CEO behind biggest fraud in Chicago history gets 14 years

SHARE CEO behind biggest fraud in Chicago history gets 14 years

It’s nearly a year since a jury found north suburban CEO Eric Bloom guilty of the biggest financial fraud in Chicago’s history.

But the 49-year-old financier stood up in court in front of his sobbing family Friday and defiantly announced, “I am not a thief.”

It didn’t do him much good.

Calling Bloom’s ongoing denial of criminal wrongdoing in the $665 million collapse of Sentinel Management Group “astonishing,” U.S. District Judge Ronald Guzman handed the Northbrook resident a 14-year prison sentence.

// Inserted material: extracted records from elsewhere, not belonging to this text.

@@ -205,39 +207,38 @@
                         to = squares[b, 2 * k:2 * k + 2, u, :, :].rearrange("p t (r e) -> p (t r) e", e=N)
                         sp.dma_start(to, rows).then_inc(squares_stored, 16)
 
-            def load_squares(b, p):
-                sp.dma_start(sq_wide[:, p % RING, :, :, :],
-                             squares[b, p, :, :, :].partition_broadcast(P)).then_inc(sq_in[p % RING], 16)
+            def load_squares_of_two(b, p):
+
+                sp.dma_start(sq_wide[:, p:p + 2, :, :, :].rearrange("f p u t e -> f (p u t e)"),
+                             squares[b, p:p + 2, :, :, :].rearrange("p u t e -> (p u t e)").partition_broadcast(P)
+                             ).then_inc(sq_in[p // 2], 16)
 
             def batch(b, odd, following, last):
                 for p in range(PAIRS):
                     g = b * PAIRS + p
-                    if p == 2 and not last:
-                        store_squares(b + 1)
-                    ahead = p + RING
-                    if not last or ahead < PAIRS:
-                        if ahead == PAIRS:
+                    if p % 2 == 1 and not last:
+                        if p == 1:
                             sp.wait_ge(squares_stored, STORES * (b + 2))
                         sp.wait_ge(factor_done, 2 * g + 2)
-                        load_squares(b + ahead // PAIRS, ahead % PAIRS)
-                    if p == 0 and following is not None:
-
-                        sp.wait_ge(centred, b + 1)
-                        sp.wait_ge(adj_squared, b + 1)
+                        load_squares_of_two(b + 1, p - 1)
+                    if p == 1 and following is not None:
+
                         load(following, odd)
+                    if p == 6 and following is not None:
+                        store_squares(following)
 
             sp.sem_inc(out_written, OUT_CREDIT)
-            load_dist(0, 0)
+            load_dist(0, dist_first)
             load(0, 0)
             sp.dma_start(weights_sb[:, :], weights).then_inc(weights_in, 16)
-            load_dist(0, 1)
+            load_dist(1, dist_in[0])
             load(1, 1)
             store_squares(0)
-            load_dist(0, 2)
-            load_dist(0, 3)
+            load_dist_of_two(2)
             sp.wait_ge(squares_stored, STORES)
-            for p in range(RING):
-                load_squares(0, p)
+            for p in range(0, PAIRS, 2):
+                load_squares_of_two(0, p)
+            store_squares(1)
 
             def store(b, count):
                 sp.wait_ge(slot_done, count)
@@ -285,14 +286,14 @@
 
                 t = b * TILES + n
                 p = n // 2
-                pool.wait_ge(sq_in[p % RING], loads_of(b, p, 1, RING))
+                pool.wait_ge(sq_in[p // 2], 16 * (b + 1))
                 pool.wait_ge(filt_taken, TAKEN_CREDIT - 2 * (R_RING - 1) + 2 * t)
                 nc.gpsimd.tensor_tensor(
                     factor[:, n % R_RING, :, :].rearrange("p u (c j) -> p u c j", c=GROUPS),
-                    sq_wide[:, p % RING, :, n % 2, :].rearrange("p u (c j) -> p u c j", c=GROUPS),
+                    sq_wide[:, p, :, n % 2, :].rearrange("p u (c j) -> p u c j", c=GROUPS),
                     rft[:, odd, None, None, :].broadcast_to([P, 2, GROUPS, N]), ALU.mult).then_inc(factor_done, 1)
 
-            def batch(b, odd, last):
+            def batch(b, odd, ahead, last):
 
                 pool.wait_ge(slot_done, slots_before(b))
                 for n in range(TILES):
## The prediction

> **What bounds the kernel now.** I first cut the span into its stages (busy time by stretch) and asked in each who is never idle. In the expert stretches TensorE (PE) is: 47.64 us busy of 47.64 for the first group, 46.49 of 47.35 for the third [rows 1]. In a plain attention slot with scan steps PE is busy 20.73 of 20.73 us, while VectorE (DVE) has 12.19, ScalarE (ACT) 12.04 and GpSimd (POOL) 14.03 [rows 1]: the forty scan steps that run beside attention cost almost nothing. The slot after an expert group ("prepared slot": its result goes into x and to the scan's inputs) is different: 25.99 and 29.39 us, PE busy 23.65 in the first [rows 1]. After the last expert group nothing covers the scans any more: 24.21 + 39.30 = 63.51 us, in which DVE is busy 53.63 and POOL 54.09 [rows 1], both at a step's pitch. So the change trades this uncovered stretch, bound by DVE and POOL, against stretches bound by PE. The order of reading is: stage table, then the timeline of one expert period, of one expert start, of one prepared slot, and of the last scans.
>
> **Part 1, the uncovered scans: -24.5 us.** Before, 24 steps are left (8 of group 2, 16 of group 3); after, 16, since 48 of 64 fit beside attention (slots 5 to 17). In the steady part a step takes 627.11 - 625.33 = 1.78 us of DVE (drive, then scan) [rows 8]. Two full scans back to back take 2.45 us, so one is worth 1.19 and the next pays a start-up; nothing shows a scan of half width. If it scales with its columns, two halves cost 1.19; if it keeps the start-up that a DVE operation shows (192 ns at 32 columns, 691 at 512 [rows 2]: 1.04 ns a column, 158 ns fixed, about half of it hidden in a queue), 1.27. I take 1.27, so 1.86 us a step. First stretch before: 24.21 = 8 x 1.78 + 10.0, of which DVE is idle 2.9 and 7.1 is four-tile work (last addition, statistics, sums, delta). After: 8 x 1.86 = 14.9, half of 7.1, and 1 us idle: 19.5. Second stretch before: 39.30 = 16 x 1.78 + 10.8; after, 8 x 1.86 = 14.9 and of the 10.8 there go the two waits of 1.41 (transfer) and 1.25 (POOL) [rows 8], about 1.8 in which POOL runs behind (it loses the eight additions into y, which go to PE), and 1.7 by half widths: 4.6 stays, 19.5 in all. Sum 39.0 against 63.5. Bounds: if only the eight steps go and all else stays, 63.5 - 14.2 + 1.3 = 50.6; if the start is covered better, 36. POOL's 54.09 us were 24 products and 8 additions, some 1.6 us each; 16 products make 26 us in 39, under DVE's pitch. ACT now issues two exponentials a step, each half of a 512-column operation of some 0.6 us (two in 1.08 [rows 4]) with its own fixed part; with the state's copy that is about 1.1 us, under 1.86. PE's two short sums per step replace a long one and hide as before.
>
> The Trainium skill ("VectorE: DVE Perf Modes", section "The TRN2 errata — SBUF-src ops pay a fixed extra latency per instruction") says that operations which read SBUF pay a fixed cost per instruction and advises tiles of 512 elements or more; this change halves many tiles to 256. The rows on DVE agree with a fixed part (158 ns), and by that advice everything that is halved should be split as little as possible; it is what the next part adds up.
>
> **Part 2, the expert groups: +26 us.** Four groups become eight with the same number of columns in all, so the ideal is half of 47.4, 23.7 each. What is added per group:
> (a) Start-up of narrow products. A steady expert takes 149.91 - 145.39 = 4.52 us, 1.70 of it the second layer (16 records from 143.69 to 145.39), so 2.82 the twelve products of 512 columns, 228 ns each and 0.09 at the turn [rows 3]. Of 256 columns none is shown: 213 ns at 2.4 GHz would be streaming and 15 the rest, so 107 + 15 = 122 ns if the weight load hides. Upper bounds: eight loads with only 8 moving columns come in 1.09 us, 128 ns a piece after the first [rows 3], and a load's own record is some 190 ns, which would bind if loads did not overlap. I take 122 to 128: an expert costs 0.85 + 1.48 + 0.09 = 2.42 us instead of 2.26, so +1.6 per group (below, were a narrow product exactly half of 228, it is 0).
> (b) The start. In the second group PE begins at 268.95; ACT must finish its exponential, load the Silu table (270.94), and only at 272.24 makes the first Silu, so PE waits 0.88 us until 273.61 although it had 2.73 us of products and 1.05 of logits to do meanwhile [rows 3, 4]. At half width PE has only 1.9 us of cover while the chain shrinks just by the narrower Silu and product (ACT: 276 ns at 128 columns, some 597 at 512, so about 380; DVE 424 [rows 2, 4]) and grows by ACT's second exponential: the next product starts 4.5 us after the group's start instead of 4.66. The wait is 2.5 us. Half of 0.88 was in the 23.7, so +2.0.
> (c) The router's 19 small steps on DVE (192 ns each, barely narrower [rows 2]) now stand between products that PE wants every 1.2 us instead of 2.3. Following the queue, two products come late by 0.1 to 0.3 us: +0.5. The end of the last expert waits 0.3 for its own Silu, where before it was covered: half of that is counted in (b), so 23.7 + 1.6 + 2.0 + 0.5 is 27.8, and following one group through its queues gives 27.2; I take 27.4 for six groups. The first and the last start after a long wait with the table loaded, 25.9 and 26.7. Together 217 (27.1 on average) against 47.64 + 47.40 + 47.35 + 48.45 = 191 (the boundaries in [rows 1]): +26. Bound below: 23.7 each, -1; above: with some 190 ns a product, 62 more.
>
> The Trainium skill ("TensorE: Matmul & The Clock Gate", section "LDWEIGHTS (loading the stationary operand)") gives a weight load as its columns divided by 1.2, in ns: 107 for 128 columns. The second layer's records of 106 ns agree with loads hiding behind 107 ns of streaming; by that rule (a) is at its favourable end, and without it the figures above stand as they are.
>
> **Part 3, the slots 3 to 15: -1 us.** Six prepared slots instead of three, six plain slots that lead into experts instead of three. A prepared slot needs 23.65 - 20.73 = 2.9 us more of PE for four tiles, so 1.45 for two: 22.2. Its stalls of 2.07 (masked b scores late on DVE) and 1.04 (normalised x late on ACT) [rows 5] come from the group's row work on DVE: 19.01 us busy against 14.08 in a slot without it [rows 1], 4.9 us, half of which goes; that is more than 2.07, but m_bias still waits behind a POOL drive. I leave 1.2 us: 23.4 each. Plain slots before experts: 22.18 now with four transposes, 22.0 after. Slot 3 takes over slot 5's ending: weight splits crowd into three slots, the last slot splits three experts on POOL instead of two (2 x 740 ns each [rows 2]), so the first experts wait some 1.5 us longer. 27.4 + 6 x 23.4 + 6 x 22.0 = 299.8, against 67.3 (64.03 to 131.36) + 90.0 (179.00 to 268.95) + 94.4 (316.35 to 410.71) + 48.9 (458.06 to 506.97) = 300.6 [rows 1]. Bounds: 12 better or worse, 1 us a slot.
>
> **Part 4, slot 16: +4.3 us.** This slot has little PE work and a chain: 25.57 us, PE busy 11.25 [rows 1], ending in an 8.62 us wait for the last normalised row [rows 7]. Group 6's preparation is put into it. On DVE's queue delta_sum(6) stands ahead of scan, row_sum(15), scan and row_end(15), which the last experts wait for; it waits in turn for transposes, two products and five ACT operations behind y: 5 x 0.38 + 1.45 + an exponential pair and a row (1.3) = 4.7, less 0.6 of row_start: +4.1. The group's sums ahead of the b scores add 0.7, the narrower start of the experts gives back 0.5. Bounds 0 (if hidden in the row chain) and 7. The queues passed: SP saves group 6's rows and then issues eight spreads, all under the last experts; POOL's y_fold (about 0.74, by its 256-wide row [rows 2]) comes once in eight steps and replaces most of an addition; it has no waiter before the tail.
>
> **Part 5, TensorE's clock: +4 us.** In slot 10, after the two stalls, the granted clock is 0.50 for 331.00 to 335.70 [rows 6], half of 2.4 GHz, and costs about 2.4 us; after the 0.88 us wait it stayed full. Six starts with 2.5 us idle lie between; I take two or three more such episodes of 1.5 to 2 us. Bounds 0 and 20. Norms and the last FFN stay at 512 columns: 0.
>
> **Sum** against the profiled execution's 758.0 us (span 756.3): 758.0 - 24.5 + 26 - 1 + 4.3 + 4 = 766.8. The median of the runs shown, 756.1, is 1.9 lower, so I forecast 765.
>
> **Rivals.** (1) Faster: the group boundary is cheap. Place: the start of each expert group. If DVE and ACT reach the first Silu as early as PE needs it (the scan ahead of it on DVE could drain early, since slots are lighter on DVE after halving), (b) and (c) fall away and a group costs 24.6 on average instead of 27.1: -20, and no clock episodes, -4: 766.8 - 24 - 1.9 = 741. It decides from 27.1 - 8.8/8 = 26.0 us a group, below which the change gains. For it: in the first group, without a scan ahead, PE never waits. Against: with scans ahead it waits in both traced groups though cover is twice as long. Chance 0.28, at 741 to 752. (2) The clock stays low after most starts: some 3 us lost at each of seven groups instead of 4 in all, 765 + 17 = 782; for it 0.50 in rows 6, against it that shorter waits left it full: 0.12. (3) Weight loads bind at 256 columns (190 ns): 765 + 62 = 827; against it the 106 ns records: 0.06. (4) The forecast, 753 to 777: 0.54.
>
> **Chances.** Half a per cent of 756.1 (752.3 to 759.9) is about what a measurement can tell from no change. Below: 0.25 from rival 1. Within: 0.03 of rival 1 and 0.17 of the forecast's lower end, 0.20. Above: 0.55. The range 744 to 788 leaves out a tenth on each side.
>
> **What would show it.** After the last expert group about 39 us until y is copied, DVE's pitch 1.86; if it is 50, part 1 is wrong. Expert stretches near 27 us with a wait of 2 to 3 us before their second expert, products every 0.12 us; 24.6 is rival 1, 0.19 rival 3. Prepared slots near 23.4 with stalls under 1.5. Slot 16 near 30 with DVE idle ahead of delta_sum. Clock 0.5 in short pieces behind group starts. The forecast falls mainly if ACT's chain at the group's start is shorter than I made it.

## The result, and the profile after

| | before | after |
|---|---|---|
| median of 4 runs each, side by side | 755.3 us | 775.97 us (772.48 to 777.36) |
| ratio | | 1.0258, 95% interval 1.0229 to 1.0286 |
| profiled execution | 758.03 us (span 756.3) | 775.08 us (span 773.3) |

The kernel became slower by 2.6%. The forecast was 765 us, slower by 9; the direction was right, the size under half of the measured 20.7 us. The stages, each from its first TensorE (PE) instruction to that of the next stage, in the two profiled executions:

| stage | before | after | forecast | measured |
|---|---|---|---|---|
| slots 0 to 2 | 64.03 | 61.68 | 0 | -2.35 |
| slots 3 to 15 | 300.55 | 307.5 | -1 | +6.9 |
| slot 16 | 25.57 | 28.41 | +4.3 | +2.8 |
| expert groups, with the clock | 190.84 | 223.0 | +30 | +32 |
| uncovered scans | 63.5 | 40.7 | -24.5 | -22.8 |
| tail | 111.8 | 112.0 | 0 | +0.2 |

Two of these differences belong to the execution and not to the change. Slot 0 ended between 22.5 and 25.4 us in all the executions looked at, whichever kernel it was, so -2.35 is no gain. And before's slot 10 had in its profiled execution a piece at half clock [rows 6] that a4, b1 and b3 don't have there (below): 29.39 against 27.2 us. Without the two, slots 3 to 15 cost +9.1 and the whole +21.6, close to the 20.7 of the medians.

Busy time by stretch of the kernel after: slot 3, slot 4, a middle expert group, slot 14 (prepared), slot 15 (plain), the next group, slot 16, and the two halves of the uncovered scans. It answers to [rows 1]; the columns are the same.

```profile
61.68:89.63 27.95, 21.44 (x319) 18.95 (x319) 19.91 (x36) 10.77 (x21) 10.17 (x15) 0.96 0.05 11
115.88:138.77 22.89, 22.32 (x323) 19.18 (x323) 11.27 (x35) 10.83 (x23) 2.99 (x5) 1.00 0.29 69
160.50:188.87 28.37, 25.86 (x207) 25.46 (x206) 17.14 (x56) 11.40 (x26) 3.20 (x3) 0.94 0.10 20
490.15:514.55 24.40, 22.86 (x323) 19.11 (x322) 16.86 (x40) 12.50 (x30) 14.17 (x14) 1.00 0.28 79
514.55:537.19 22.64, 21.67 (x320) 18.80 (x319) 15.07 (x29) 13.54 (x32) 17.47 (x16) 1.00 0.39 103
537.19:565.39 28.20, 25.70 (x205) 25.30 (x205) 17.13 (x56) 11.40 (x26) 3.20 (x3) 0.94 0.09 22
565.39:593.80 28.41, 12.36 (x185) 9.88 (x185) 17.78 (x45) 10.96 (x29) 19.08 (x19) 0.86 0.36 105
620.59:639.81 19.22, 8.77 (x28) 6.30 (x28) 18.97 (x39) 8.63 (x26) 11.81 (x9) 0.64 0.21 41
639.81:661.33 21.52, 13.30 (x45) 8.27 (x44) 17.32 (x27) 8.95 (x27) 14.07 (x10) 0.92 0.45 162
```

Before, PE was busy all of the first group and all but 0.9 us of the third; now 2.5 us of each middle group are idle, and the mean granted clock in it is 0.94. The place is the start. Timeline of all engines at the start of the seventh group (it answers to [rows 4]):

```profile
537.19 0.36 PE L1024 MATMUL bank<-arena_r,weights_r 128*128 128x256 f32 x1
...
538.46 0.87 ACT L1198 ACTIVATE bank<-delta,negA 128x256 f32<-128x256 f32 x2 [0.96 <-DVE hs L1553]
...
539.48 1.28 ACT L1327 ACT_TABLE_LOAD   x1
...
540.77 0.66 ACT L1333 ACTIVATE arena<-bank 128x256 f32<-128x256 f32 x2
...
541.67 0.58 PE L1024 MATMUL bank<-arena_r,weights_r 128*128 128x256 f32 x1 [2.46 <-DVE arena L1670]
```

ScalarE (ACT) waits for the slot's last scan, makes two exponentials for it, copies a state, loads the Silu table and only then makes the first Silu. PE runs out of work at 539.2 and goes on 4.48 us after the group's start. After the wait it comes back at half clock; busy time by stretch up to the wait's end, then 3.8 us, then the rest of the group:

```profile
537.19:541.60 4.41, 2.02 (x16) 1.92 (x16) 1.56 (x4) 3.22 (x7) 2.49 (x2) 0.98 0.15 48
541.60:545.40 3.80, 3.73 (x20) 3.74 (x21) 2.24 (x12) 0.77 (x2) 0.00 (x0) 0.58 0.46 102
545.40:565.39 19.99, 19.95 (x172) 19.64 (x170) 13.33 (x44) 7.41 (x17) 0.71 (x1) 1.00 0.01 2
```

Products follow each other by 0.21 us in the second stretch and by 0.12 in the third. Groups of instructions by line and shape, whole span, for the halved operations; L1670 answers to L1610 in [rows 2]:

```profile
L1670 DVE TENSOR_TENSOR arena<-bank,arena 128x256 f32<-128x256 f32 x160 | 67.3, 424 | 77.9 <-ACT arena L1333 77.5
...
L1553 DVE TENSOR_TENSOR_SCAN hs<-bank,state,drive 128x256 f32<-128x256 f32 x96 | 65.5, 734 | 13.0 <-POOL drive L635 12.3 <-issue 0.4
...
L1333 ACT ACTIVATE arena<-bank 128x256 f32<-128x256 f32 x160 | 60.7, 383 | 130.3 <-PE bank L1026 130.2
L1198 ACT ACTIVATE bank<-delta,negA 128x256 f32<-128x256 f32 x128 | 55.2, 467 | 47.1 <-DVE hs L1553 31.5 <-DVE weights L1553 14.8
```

“Every working day for four years, Eric Bloom intentionally decided to lie and to steal,” Guzman said.

“He perpetrated a truly horrific fraud. . . . He simply fails to grasp what he has done.”

The sentencing hearing brought to an end a seven-year saga that began with Sentinel’s demise — a collapse that stunned Chicago’s financial world and presaged the worldwide credit crunch.

Founded by Bloom’s father, Philip, Sentinel was a cash-management firm that boasted it was a fortress that had “never lost a dime” of its clients’ cash in 30 years of low-risk business.

But Bloom dishonestly built it into a highly leveraged “house of cards” that blew away when the economy started to sour, prosecutor Clifford Histed said at the sentencing hearing on Friday.

Though he promised clients their money would be used only in conservative investments, Bloom instead used their funds as collateral for huge bank loans which, in turn, he used to make risky bets on the securities market.

He strung along key investors by artificially boosting their returns at the expense of less favored clients.

For several years, the scam made money, but when the markets tanked in 2007 and the banks came calling for their loans, it wiped Sentinel out, almost bringing down with it 12 other large institutional investors whose money it lost.

“He lied to their faces,” Histed said. “He is entirely and exclusively responsible for their losses.”

But Bloom’s lawyer, Terry Campbell, countered that Bloom had made just $800,000, at most, from the scheme.

And in a lengthy speech to the court, the balding Bloom on Friday still seemed to be in shock, blaming the markets, his employee Charles Mosley — who was later Friday sentenced to 8 years for his role in the fraud — and his own shortcomings for Sentinel’s failure, but refusing to accept that he had intended to defraud.

“I may be weak, I may be naive, I may be negligent or even incompetent, but I am not a thief,” he told the judge, as his parents, his wife, and his son and daughter watched in tears.

“I know that I am a good person and I have a sound moral compass and I have never been in any kind of trouble before,” he added.

His wife, Elizabeth, who had just married Bloom and was on honeymoon with him when Sentinel went bust, gave an emotional speech of her own, telling the judge and the prosecutors that they didn’t know the “real” Bloom.

Explaining why she had stuck by her husband, she added, “I’m just not the type of person to choose poorly.”

Guzman said he had sympathy for Bloom’s family, which Bloom has supported since his indictment by teaching horse riding. But the judge gave Bloom’s wife a blunt reply.

“Frankly, I’m surprised that the defendant would stand up here today and say that he is honest — the very man who had earned the love and respect of his friends and family lied, cheated and stole from his clients,” Guzman said.

“He grieves for their losses but never once acknowledges his responsibility.”

Bloom, who showed little reaction after the sentence was announced, was ordered to turn himself in to prison on April 13.